Comme le souligne spirituellement la presse américaine, la chute du « roi David » ( il portait déjà ce surnom avant même de succomber à sa Bethsabée) n’a certainement pas fait que des affligés à la Maison Blanche. Avec sa démission de la CIA, le plus illustre successeur d’Allen Dulles (connu pour sa vie sexuelle dissipée) tourne définitivement la page de l’ère Bush. On imagine la satisfaction d’Obama et la jubilation de ses partisans.

Et pourtant, David Petraeus , surnommé « le professeur de guerre » par Vanity Fair, avait l’étoffe d’un Patton ou d’un Eisenhower. Ce qu’il a réussi en Irak, personne ne le croyait possible. Et son manuel sur la Contre-Insurrection (sa lecture est un régal) demeurera un des grands classiques de la stratégie militaire.

Par ailleurs, David Petreaus, très populaire aux États-Unis, ne cachait ni son ambition présidentielle, ni ses affinités avec les Républicains.
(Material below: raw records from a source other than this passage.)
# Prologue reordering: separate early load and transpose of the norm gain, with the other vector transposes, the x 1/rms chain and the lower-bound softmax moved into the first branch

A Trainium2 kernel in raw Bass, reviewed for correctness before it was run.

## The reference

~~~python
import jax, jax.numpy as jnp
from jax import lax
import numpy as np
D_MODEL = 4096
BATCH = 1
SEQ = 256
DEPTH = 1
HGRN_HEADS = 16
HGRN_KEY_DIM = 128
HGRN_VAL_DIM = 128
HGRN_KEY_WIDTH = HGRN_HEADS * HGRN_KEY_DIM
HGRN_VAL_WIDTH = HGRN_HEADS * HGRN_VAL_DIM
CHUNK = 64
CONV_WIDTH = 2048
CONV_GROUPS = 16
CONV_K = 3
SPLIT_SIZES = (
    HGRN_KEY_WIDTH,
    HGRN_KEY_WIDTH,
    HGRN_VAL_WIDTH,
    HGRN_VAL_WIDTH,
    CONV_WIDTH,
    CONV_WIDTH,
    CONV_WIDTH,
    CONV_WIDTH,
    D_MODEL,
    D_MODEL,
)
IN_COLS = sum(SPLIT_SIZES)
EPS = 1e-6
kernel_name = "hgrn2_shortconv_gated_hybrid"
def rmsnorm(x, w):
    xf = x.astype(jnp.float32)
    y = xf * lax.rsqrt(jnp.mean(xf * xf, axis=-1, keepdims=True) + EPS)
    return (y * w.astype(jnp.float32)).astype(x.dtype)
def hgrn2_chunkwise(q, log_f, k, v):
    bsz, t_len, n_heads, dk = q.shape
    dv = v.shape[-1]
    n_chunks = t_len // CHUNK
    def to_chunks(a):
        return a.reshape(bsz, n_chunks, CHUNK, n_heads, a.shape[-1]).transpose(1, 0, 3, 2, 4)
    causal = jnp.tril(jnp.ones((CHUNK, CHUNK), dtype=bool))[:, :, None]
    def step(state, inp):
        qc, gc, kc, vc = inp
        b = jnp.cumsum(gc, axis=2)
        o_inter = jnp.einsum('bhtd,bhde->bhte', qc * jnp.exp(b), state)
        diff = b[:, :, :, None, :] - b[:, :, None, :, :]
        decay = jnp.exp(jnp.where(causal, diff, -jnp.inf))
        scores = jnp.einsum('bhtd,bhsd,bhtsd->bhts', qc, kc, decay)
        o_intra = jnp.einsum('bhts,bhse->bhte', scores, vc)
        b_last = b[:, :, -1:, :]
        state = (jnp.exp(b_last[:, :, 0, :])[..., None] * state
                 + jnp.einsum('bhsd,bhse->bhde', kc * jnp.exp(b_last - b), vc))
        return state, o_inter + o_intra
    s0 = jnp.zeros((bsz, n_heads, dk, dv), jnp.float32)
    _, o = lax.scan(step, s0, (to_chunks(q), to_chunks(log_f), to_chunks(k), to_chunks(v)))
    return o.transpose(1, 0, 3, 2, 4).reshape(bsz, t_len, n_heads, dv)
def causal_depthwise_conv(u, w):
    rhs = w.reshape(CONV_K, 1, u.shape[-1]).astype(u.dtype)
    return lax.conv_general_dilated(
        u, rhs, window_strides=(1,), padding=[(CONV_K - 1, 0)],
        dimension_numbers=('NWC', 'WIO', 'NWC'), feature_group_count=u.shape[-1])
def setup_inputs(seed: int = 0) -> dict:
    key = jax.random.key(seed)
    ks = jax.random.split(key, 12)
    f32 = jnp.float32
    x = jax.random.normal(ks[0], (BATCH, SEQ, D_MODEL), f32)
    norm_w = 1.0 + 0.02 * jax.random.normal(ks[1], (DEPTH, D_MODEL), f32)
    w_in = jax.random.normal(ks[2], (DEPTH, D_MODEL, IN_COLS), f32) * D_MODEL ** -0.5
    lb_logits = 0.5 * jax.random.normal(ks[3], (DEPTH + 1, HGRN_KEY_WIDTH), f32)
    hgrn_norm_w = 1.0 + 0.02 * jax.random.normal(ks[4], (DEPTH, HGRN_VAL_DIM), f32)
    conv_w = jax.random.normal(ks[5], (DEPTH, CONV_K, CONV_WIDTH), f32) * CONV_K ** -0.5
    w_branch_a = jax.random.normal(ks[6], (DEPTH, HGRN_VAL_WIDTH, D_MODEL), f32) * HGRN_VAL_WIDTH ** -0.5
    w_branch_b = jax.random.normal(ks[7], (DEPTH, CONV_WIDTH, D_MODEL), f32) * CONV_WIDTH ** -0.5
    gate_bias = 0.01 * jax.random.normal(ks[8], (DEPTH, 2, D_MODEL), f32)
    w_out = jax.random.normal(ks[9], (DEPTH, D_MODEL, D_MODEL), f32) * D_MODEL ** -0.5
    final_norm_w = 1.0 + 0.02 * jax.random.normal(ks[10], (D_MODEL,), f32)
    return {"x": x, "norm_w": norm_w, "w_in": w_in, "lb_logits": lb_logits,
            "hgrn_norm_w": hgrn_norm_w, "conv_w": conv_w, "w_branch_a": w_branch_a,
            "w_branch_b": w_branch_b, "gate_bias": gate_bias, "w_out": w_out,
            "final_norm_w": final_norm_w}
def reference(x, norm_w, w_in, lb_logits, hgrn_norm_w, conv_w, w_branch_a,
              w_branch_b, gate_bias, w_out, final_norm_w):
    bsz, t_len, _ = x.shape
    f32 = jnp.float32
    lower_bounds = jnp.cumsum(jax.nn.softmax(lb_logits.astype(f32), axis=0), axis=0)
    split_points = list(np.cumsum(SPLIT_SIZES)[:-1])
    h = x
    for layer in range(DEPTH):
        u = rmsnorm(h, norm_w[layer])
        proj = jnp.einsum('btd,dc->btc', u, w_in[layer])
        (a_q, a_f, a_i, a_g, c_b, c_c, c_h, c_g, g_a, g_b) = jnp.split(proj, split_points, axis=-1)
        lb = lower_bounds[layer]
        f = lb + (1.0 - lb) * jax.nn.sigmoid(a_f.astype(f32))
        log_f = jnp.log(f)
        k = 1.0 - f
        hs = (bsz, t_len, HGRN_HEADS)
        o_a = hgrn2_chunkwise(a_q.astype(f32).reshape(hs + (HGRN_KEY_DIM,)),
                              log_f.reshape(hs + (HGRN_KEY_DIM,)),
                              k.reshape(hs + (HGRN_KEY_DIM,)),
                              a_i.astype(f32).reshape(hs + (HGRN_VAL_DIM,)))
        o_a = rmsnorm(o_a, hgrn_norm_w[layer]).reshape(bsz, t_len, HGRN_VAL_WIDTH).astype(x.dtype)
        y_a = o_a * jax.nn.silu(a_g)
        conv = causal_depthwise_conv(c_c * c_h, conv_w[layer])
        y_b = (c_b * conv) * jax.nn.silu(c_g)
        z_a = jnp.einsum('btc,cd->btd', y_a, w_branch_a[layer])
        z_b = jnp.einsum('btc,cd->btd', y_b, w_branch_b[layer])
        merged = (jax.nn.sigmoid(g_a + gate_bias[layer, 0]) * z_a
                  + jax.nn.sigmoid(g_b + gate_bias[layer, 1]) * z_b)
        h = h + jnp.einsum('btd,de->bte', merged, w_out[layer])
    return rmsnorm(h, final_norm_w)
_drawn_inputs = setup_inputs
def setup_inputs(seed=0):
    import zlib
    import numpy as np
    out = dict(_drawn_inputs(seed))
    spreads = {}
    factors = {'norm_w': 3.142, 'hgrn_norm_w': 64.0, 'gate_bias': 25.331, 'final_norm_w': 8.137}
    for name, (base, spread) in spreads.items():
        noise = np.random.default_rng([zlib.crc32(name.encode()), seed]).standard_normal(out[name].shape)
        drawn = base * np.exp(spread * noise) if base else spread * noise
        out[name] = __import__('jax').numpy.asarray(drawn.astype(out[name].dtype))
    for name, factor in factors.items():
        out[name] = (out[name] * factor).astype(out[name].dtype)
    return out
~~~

Sa fin est d’autant plus pitoyable : « J’ai fait preuve d’un manque de jugement et d’un comportement inacceptable à la fois comme époux et comme patron de la CIA « . Exit le roi David.

Une question taraude cependant les Américains …. tout au moins les plus réservés à l’égard d’Obama : le général Petreaus ne serait-il pas tombé dans un piège tendu par le Président avec l’aide du FBI – tout comme Herman Cain, le sympathique candidat républicain, avant lui ? Mêmes méthodes, mêmes résultats. La plus petite entorse à ce qu’on appellera par dérision « la morale sexuelle » est immédiatement portée sur la place publique, gobée par les gogos et sanctionnée.

On évoque souvent l’Amérique des années cinquante (celle de Dulles précisément) comme une Amérique ultra-puritaine. Que dire alors de celle d’Obama ? Une décontraction affichée se révèle souvent plus impitoyable qu’un respect apparent des principes.